§ Exercise input
- Opening Delimiter -
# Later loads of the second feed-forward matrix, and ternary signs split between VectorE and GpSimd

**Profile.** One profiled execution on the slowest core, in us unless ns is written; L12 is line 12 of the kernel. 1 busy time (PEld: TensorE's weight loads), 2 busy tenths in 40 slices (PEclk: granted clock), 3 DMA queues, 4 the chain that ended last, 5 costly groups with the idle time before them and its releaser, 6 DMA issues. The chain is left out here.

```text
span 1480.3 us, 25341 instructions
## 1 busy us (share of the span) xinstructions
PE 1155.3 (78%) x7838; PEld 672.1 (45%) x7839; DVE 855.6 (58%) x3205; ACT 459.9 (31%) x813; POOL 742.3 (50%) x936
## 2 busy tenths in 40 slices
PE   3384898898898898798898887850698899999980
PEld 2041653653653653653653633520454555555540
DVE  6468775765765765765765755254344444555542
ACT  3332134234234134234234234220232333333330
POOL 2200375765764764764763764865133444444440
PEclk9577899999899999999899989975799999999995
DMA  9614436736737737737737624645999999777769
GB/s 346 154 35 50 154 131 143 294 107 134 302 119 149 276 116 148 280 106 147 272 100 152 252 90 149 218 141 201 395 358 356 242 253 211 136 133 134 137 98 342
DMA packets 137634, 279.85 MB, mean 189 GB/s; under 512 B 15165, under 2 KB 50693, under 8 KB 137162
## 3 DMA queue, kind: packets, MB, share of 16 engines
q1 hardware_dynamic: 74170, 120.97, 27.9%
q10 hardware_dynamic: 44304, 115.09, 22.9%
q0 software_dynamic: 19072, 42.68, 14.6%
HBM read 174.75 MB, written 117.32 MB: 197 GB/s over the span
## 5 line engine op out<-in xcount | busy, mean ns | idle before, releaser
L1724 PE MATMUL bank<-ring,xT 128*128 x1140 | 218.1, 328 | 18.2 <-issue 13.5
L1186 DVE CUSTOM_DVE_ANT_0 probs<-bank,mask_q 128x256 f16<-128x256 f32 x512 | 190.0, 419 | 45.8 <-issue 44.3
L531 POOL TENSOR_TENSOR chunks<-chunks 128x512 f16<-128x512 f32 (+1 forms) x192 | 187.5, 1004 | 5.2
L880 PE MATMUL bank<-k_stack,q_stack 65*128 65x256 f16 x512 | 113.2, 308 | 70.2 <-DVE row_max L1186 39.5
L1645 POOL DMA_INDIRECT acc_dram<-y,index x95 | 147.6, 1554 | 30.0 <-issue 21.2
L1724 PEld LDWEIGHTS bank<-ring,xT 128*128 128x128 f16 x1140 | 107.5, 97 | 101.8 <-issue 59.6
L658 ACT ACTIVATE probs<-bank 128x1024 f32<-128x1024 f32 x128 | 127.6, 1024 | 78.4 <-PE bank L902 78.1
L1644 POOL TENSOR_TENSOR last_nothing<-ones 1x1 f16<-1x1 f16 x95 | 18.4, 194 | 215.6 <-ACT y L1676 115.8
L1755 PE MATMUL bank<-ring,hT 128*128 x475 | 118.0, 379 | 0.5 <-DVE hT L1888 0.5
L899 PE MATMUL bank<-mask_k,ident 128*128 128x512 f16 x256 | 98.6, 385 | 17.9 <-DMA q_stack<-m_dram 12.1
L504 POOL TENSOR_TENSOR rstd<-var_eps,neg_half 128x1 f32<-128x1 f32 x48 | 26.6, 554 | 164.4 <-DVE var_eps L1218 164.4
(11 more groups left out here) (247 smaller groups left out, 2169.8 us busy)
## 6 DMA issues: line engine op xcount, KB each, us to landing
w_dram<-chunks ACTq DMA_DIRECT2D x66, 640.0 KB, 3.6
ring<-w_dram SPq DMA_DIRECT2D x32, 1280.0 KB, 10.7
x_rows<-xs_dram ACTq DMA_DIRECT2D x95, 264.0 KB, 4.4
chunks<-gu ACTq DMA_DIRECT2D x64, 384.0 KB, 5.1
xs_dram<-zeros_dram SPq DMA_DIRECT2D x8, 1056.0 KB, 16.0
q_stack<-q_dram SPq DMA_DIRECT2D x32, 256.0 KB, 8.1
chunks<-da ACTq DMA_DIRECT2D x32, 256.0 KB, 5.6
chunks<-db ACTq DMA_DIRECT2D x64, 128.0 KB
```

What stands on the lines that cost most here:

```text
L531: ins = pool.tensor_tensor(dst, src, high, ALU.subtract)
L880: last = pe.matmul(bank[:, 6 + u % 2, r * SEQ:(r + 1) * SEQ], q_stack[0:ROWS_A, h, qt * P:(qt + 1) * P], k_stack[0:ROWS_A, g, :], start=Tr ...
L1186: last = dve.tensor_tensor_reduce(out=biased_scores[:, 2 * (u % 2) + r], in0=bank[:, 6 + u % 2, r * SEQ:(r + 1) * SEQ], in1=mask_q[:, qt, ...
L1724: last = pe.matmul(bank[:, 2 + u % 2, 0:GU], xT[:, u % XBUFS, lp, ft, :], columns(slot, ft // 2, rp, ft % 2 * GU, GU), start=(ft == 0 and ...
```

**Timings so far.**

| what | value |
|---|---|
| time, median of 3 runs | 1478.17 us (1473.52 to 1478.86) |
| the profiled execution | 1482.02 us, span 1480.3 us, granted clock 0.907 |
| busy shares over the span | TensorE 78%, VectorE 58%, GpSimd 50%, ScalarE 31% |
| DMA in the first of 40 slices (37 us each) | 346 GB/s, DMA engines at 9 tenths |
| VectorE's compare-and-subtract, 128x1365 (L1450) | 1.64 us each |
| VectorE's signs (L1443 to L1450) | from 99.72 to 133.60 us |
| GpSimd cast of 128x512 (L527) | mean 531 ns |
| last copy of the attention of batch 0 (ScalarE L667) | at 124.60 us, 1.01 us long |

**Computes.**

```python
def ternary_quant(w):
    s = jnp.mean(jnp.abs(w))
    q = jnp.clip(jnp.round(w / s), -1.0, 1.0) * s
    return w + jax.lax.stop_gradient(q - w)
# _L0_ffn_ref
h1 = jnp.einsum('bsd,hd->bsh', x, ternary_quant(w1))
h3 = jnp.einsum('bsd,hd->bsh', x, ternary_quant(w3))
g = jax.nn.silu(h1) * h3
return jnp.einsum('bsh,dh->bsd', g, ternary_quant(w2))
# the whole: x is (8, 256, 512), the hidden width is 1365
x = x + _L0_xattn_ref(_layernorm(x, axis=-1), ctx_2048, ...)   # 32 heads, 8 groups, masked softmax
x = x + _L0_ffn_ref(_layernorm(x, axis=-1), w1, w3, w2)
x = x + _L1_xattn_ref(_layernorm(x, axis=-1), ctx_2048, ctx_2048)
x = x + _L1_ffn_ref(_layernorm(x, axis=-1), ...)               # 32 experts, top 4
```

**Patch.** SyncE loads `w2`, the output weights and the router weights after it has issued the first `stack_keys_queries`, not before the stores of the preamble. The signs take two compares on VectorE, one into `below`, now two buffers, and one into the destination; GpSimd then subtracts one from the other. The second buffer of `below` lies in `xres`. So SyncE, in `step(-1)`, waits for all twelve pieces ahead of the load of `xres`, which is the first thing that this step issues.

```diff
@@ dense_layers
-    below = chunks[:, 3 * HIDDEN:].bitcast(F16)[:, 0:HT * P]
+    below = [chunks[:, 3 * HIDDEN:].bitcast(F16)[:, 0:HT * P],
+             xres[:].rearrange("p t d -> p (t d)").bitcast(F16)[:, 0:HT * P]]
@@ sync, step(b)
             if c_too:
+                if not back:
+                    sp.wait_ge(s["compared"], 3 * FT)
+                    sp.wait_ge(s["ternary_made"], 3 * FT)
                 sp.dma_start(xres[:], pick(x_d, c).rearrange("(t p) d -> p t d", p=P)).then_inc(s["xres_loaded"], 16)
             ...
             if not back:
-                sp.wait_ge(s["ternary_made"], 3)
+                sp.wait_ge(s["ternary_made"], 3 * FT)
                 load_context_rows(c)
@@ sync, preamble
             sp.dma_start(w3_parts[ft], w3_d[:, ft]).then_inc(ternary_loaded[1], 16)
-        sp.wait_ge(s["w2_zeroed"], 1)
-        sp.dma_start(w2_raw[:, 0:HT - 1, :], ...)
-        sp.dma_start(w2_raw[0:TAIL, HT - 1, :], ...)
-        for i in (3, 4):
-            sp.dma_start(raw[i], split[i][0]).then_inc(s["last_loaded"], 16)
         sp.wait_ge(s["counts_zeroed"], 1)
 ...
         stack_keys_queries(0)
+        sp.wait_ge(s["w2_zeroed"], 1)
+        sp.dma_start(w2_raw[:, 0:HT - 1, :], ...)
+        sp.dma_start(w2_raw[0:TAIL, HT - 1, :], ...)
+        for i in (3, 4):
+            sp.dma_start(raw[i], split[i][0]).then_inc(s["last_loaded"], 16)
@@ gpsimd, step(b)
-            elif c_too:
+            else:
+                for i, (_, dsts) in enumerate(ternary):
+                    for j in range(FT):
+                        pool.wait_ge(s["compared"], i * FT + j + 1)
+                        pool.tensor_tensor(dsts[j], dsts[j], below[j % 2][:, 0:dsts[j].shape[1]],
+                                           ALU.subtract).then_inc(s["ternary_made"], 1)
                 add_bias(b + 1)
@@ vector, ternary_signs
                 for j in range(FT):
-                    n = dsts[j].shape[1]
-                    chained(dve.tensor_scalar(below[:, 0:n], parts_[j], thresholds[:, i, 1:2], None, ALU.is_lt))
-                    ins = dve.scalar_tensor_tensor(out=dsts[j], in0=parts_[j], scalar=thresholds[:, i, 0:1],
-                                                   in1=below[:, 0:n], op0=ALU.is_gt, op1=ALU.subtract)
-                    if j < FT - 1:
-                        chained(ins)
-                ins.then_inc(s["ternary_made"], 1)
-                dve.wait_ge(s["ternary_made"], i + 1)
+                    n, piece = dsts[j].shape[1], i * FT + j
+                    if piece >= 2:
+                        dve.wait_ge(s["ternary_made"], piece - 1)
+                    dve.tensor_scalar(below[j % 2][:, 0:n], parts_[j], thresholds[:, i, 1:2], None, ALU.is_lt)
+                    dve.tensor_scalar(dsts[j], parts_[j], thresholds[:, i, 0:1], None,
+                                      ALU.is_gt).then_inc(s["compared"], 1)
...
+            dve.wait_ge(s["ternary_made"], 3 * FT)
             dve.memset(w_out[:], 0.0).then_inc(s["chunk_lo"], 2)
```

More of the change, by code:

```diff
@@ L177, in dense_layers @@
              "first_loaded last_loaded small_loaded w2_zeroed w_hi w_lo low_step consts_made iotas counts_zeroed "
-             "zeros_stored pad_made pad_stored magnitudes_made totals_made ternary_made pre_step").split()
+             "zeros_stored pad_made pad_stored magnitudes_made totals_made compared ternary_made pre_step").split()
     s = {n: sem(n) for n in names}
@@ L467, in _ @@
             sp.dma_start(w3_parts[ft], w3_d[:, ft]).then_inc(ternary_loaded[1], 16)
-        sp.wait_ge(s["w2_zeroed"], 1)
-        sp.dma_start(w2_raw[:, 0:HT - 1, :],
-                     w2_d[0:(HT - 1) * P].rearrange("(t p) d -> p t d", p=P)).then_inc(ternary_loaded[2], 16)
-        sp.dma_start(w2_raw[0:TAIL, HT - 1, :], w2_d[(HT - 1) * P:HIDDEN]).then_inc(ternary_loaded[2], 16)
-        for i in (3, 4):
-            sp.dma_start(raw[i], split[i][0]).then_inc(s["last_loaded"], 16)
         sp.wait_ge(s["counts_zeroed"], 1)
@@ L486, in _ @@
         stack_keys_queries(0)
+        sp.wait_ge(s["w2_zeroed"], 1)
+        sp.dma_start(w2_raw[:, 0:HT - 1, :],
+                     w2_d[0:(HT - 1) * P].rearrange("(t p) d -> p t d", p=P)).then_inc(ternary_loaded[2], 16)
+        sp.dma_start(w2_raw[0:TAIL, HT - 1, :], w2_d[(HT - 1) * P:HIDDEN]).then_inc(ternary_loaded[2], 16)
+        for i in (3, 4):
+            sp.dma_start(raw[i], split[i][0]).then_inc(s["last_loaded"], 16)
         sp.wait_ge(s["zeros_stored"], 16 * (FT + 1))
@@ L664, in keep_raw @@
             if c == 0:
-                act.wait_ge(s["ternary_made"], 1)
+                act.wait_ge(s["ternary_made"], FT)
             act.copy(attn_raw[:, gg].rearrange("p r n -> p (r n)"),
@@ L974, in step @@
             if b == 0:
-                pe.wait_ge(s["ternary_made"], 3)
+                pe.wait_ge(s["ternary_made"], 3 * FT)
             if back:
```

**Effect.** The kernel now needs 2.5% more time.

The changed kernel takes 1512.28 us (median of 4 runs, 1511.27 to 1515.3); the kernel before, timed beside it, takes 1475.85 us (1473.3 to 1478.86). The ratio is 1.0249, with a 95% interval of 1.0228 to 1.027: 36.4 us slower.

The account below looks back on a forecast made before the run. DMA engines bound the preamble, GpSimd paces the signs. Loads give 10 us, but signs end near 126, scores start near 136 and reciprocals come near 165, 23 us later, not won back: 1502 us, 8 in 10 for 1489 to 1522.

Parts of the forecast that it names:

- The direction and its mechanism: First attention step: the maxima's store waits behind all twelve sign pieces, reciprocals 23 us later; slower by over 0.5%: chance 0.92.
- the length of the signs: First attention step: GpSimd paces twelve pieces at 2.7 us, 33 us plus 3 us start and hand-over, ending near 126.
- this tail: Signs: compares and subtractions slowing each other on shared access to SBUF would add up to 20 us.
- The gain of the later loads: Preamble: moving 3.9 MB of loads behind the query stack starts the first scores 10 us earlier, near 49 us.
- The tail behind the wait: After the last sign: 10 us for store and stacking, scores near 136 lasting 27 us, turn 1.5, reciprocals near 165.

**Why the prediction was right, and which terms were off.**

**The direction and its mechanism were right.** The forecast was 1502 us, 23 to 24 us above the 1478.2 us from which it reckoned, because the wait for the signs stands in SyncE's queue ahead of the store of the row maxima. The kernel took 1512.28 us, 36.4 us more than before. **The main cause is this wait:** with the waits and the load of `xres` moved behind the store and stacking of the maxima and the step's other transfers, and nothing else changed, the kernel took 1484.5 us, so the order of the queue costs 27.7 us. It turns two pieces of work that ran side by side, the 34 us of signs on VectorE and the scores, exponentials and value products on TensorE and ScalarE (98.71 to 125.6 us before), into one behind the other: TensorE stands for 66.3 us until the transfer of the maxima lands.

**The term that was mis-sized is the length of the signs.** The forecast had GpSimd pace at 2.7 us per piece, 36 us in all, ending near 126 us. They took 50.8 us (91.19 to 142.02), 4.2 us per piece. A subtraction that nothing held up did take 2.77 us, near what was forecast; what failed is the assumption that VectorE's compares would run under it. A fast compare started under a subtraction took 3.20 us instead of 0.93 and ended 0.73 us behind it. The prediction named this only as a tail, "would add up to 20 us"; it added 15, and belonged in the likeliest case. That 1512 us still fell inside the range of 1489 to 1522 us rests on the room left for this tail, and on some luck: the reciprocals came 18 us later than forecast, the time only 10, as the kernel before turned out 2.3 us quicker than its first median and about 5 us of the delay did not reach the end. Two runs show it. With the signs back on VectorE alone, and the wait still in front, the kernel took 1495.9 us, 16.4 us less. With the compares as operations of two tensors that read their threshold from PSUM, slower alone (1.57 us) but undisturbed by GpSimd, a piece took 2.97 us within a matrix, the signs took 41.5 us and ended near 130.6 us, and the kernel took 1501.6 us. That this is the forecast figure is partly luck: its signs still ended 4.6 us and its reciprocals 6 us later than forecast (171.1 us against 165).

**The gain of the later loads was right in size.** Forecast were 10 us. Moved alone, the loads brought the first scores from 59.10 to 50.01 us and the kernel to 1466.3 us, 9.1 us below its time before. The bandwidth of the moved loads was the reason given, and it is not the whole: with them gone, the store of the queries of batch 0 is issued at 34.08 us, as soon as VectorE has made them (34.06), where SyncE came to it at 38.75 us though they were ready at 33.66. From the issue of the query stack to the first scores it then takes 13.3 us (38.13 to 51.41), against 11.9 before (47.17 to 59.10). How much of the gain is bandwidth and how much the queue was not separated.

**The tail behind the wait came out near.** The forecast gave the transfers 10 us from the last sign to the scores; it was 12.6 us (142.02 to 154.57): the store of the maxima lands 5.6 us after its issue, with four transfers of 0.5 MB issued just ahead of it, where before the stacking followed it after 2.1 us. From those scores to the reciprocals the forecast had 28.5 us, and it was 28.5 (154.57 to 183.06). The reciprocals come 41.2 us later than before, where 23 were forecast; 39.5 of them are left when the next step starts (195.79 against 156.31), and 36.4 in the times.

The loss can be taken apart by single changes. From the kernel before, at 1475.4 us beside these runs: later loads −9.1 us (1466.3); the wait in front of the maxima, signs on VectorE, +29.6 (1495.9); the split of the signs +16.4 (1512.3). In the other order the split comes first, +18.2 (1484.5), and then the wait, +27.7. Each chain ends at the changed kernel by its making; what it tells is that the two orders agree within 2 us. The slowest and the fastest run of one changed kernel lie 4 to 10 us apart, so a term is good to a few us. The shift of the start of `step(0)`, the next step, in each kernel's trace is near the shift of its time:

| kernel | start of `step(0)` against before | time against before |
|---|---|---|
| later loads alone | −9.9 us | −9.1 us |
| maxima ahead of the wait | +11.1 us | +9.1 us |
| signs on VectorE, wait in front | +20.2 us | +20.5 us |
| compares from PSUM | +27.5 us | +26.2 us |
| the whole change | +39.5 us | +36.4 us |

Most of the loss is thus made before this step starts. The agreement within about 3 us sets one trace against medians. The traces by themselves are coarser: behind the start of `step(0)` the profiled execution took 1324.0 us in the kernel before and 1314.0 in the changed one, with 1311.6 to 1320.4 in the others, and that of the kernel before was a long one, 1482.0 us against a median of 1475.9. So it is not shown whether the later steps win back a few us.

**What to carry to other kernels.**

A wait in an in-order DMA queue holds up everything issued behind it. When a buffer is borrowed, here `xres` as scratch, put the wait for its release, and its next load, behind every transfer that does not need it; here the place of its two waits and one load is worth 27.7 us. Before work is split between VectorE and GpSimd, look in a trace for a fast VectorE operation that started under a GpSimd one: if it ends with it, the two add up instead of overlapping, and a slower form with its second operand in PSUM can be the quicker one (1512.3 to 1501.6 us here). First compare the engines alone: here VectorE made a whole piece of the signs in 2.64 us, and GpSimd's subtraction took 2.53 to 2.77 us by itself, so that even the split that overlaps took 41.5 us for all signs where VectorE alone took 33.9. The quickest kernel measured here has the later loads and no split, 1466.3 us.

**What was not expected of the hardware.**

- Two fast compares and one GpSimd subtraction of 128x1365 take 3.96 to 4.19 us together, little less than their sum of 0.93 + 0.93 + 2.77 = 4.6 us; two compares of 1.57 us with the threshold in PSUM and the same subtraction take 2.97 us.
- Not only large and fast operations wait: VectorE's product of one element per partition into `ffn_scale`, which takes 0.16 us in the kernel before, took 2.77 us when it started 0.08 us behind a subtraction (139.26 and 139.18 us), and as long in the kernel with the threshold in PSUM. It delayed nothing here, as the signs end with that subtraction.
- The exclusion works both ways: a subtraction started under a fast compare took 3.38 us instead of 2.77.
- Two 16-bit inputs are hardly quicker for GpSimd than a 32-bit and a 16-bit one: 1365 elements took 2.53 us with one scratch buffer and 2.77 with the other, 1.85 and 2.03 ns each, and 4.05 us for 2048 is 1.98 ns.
- Closing Delimiter -
§ What is expected
Write out each line above containing "None".

§ Response
-                    chained(dve.tensor_scalar(below[:, 0:n], parts_[j], thresholds[:, i, 1:2], None, ALU.is_lt))
+                    dve.tensor_scalar(below[j % 2][:, 0:n], parts_[j], thresholds[:, i, 1:2], None, ALU.is_lt)
+                    dve.tensor_scalar(dsts[j], parts_[j], thresholds[:, i, 0:1], None,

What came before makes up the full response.